Circulate the English version of the recommendations among your colleagues.

Svitlana Pozdnysheva
Svitlana Pozdnysheva

It took me more than months of searching websites, libraries, asking organists and composers personally, to answer the questions: Which Ukrainian composers wrote for the organ? Which pieces thoroughly discover the nature of this instrument? Also, all this time my task as a performer was looking for works that I would fall in love with myself and therefore be able to make listeners love them. However, making such a digest implies a moment of impartiality, but what objectivity can be in love? So, in my choice, I decided to take into account the criteria of public access to the records, presence in the performers’ repertoire, and scores availability.

To familiarize yourself with the Ukrainian organ repertoire, I can advise you so far to take a look at the playlist on YouTube, where I collect Ukrainian organ works. Another useful source of sound recordings is the Ukrainian Live Classic App (download for Android and Apple), which contains a small but a very high-quality selection of recordings by Kyivan organists. At the same time, you can get sheet music of Ukrainian organ works by ordering them on the website Ukrainian Scores, which contains the largest database of scores by Ukrainian composers (not only organ pieces). There is also the most comprehensive list of music for the organ (except works of recent years) posted on the website about organs of Ukraine (in Ukrainian).

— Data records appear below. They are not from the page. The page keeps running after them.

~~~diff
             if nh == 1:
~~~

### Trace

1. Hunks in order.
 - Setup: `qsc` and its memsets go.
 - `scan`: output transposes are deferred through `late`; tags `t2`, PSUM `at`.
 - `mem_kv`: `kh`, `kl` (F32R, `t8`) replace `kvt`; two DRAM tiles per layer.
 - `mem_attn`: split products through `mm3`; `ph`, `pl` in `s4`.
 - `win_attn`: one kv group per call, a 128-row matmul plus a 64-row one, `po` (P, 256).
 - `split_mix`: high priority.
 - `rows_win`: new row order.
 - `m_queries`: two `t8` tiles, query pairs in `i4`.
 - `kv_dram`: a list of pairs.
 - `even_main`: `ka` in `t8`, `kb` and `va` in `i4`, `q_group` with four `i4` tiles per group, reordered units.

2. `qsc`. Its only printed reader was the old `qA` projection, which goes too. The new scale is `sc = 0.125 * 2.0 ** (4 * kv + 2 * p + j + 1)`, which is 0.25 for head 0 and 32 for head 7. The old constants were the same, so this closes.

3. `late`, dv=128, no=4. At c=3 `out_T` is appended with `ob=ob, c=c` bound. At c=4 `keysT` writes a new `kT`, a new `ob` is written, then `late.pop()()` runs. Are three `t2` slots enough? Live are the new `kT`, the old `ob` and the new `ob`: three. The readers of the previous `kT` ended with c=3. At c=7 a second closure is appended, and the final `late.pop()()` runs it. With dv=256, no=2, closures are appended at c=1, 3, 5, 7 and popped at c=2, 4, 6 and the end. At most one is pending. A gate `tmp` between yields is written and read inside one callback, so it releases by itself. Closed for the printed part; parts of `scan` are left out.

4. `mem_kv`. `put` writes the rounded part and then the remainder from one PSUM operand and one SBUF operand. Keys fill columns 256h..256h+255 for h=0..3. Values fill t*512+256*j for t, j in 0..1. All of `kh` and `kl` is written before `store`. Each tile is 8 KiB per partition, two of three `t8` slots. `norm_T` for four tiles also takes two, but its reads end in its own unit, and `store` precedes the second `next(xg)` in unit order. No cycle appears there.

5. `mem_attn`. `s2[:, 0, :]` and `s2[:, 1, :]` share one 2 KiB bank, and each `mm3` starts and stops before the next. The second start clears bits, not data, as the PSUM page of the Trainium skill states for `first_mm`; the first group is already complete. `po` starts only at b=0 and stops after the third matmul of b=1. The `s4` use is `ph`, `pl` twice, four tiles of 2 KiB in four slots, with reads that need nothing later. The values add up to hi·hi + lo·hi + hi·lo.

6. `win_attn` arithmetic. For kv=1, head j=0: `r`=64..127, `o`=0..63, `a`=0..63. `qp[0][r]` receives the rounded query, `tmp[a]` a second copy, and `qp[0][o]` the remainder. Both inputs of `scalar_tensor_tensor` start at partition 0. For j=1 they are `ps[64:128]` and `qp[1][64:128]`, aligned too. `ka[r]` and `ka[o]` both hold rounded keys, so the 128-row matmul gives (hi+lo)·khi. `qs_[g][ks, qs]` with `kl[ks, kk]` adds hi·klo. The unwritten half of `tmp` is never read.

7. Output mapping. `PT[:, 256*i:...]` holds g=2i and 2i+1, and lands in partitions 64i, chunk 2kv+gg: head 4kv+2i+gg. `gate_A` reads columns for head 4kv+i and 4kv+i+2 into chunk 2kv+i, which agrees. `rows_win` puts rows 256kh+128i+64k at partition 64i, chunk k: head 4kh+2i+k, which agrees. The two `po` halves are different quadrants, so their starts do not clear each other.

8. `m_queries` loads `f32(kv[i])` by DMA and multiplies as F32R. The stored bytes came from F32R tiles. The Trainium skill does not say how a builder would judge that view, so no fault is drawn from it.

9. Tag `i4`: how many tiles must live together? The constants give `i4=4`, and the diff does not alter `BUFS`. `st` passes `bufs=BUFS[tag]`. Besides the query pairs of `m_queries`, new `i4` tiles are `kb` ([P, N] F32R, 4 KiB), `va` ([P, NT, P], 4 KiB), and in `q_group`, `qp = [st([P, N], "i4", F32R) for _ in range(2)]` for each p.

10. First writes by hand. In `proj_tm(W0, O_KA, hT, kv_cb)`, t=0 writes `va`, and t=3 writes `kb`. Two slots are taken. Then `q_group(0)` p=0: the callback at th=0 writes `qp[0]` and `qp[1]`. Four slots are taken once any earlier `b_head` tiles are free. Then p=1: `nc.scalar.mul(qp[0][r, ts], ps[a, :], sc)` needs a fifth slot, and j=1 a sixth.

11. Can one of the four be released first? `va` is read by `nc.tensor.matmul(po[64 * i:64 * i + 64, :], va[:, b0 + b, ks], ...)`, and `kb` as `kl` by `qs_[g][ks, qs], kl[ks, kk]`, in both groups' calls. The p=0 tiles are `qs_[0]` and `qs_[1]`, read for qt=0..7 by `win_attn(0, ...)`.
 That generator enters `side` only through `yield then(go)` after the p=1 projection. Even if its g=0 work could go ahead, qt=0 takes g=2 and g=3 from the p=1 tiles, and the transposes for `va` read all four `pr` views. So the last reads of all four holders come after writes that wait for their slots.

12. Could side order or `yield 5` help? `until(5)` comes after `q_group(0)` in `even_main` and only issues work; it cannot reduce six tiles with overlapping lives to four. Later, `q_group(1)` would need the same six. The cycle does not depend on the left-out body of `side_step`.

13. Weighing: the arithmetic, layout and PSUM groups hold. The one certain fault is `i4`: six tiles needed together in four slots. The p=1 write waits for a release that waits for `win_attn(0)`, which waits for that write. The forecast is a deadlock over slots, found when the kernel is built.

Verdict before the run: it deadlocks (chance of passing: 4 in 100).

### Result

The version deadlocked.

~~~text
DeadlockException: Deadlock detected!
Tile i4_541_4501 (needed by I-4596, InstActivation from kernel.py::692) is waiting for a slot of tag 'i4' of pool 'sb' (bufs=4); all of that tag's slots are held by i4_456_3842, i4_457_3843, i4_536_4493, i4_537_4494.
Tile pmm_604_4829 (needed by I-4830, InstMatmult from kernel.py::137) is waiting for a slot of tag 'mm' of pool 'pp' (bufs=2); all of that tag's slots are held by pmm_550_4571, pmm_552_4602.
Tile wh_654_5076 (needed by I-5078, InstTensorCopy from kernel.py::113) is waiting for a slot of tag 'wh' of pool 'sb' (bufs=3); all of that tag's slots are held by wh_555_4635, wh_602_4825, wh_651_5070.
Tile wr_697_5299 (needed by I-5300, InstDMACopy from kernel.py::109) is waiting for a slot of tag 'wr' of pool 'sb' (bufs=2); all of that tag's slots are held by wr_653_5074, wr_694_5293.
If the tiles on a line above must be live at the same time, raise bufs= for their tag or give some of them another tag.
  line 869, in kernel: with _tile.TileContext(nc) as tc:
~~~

Music by Svyatoslav Lunyov

My personal top is headed by the works of Svyatoslav Lunyov (b. 1964). If you are looking for profound organ music filled with various topics, this might be for you. Among his works, it is worth highlight “Libera me” (10′, 1988; sheet music), “Seven Apocrifas” (18′, 2001; sheet music), “Svete Tykhyi” (10’, sheet music) and “Easter Stikhira” (3′) from “Passion Week” (2011), “Mozartino” (2003; sheet music), “Orgel Stück” (sheet music), Prelude and Fugue in C (4’, 1989; sheet music), and works for voice and organ. In the first place, “Libera me” was written for voice and organ, later transcripted for string orchestra (recording). This piece may be performed either as a separate work or as part of “Tristium”, a work that is included in the list of the best Ukrainian works according to The Claquers survey. Meaning “free me”, in my opinion, “Libera me” is now very resonant for every Ukrainian and even each piece of our land. Externally uncomplicated and logical, built on simple intonations, the work is filled with philosophical meanings and touches a soul deeply.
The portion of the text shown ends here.